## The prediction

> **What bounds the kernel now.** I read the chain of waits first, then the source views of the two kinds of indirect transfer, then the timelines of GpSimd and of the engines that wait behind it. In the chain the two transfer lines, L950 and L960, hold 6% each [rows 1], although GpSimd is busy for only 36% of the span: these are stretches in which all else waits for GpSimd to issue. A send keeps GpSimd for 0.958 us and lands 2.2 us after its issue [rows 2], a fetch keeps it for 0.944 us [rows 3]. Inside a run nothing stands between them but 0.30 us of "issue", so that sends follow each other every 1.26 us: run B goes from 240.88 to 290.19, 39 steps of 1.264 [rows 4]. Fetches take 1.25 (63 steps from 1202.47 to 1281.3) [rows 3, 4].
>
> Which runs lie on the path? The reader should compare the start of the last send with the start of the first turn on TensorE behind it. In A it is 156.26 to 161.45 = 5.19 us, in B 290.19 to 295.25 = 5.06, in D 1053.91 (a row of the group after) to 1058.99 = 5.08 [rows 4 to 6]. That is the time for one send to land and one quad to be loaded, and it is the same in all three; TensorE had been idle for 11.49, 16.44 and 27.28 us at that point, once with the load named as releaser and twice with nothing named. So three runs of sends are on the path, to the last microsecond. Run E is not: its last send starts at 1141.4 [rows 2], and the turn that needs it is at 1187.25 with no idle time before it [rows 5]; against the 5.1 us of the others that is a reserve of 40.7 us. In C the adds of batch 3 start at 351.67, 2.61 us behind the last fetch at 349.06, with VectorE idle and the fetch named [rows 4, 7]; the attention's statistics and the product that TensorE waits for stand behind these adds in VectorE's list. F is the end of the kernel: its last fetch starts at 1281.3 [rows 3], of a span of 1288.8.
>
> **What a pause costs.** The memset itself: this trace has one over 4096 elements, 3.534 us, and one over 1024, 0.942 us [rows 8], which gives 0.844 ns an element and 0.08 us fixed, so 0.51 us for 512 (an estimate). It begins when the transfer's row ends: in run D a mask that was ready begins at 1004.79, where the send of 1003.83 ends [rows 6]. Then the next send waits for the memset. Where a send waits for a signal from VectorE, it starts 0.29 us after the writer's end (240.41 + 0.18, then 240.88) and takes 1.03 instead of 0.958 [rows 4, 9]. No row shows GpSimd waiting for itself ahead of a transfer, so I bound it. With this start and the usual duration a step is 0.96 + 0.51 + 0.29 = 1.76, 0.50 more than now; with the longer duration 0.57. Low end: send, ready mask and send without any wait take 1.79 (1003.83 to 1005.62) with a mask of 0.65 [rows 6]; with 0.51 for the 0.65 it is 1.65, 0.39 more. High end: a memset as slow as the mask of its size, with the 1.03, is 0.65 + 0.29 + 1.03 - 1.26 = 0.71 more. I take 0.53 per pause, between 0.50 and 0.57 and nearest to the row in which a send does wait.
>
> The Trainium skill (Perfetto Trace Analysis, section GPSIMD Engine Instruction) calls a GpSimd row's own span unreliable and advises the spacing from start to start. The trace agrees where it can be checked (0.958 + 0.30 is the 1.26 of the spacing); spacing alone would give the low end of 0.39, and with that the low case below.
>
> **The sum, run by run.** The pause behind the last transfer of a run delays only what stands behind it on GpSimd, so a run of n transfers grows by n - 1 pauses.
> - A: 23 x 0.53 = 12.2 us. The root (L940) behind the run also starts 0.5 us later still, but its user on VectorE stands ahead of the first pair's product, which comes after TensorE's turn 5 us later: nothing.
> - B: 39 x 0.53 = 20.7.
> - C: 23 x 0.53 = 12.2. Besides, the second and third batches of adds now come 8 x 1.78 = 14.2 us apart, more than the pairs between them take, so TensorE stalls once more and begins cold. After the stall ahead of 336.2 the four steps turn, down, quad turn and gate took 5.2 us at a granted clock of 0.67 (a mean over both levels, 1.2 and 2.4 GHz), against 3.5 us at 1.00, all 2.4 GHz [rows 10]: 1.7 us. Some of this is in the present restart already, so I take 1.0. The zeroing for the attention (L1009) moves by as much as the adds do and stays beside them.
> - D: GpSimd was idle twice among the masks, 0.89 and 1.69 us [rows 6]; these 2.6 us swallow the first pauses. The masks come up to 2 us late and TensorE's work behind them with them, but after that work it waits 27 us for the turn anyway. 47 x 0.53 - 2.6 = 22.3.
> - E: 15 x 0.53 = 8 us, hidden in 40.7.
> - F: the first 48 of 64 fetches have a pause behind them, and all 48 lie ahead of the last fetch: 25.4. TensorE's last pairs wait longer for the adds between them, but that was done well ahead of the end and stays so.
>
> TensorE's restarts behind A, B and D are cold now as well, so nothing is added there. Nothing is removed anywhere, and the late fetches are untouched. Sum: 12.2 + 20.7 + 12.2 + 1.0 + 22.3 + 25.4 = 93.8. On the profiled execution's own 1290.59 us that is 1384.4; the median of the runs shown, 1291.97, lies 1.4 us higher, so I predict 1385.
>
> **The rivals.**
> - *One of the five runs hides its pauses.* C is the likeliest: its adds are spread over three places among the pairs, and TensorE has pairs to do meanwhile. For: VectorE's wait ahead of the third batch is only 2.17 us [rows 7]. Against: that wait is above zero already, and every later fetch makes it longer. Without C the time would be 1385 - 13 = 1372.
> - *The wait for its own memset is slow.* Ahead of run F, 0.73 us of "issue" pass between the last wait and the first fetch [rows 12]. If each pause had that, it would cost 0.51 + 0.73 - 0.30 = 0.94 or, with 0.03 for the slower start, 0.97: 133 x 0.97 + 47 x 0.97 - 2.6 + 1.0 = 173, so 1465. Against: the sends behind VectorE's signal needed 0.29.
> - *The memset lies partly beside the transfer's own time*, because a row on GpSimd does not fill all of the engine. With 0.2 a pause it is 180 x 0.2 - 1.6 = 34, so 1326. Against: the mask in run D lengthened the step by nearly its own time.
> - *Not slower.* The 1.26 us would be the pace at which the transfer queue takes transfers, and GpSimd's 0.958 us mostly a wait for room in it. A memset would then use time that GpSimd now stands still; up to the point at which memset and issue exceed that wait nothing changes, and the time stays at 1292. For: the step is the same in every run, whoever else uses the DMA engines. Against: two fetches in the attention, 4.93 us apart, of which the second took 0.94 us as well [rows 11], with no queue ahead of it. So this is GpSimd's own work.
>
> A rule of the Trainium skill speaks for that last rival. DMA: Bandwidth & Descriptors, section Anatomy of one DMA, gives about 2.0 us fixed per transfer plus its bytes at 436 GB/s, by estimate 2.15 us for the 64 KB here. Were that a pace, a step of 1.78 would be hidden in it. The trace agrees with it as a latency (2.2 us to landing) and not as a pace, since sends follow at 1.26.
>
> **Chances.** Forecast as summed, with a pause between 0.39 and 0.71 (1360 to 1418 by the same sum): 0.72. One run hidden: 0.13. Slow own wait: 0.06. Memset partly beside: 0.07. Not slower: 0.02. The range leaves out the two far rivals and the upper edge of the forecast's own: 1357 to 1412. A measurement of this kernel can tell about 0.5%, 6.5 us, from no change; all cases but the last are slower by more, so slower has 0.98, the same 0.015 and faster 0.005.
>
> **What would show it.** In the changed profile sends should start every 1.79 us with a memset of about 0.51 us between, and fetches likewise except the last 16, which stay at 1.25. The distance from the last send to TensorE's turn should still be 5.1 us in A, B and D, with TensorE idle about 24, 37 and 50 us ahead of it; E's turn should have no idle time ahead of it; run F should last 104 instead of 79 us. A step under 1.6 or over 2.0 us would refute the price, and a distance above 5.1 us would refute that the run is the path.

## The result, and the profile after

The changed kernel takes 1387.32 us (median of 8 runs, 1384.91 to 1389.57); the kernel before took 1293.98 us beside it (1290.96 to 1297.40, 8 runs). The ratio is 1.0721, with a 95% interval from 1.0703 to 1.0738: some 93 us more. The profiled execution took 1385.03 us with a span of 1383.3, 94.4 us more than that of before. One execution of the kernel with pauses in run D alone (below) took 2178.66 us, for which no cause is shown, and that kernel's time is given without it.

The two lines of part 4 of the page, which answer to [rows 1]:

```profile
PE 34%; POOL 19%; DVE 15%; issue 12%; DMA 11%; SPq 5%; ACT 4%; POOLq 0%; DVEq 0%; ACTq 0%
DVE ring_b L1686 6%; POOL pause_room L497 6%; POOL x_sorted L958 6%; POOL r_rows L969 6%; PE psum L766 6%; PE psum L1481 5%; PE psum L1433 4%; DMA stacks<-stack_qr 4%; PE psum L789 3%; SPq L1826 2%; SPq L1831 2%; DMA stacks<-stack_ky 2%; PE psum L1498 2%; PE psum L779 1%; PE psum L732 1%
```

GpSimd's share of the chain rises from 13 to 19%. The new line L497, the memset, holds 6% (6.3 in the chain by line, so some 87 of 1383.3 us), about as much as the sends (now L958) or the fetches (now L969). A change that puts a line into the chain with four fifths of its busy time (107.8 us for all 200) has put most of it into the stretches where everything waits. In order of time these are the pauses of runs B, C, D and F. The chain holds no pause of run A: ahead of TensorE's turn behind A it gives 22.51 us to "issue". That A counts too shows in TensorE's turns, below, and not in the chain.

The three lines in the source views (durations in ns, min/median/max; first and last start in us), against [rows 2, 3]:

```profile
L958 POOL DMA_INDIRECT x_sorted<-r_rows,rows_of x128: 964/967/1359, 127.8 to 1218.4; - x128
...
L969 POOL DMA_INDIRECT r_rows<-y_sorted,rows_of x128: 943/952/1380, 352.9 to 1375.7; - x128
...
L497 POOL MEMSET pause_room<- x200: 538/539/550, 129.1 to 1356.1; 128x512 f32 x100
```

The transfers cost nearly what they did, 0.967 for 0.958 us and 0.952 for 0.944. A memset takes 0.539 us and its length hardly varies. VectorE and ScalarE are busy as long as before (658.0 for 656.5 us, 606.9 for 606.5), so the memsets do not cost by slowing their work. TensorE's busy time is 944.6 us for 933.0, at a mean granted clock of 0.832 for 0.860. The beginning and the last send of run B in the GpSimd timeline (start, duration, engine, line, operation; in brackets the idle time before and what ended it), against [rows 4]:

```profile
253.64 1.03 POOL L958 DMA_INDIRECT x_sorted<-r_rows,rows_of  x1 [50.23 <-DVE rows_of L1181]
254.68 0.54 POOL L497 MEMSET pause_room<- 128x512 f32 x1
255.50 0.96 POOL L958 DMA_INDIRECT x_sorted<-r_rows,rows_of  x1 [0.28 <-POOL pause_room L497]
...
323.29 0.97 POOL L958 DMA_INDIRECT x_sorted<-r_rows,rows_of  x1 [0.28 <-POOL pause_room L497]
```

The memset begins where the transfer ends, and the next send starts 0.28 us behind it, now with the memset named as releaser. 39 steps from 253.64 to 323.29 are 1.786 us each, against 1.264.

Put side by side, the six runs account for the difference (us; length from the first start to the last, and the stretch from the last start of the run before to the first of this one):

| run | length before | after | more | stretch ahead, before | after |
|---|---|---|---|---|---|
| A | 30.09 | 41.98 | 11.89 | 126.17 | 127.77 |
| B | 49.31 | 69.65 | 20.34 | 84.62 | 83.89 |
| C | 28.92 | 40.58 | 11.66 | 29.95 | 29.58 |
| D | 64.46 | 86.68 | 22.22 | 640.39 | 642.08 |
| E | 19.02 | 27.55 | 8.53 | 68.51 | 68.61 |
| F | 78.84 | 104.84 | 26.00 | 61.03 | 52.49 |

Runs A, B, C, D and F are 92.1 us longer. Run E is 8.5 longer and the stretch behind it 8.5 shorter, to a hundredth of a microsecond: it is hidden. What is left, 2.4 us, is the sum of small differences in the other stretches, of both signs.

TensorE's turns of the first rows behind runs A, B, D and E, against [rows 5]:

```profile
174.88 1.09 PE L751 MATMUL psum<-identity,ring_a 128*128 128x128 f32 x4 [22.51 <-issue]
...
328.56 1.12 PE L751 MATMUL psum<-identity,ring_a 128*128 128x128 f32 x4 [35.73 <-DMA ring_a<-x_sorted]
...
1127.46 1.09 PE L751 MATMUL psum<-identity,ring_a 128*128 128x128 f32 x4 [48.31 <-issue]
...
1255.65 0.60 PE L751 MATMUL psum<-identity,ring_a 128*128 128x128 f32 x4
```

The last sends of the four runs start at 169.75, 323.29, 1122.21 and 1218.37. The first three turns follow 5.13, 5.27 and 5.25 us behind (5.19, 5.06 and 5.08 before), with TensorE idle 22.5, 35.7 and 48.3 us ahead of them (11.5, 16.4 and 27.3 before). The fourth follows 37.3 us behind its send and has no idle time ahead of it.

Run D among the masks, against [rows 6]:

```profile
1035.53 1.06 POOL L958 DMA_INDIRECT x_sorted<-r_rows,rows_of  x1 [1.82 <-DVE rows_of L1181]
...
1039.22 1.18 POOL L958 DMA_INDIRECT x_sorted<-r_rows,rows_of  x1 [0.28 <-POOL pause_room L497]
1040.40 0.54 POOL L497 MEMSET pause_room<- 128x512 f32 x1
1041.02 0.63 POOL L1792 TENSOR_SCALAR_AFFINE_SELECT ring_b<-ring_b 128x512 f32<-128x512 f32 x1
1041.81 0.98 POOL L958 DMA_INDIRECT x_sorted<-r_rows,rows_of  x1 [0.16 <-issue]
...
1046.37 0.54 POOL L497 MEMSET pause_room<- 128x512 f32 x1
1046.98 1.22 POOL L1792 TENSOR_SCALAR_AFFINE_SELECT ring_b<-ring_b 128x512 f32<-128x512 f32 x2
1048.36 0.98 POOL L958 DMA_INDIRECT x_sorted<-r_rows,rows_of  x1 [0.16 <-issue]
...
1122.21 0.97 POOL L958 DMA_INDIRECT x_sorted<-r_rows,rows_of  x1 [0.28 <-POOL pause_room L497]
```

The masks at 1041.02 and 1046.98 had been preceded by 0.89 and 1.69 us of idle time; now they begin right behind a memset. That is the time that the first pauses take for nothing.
+++
=== Problem to work on ===
Within the entries above, work out how many lines contain the word "masks". The number alone is the answer.

=== Exercise result ===
3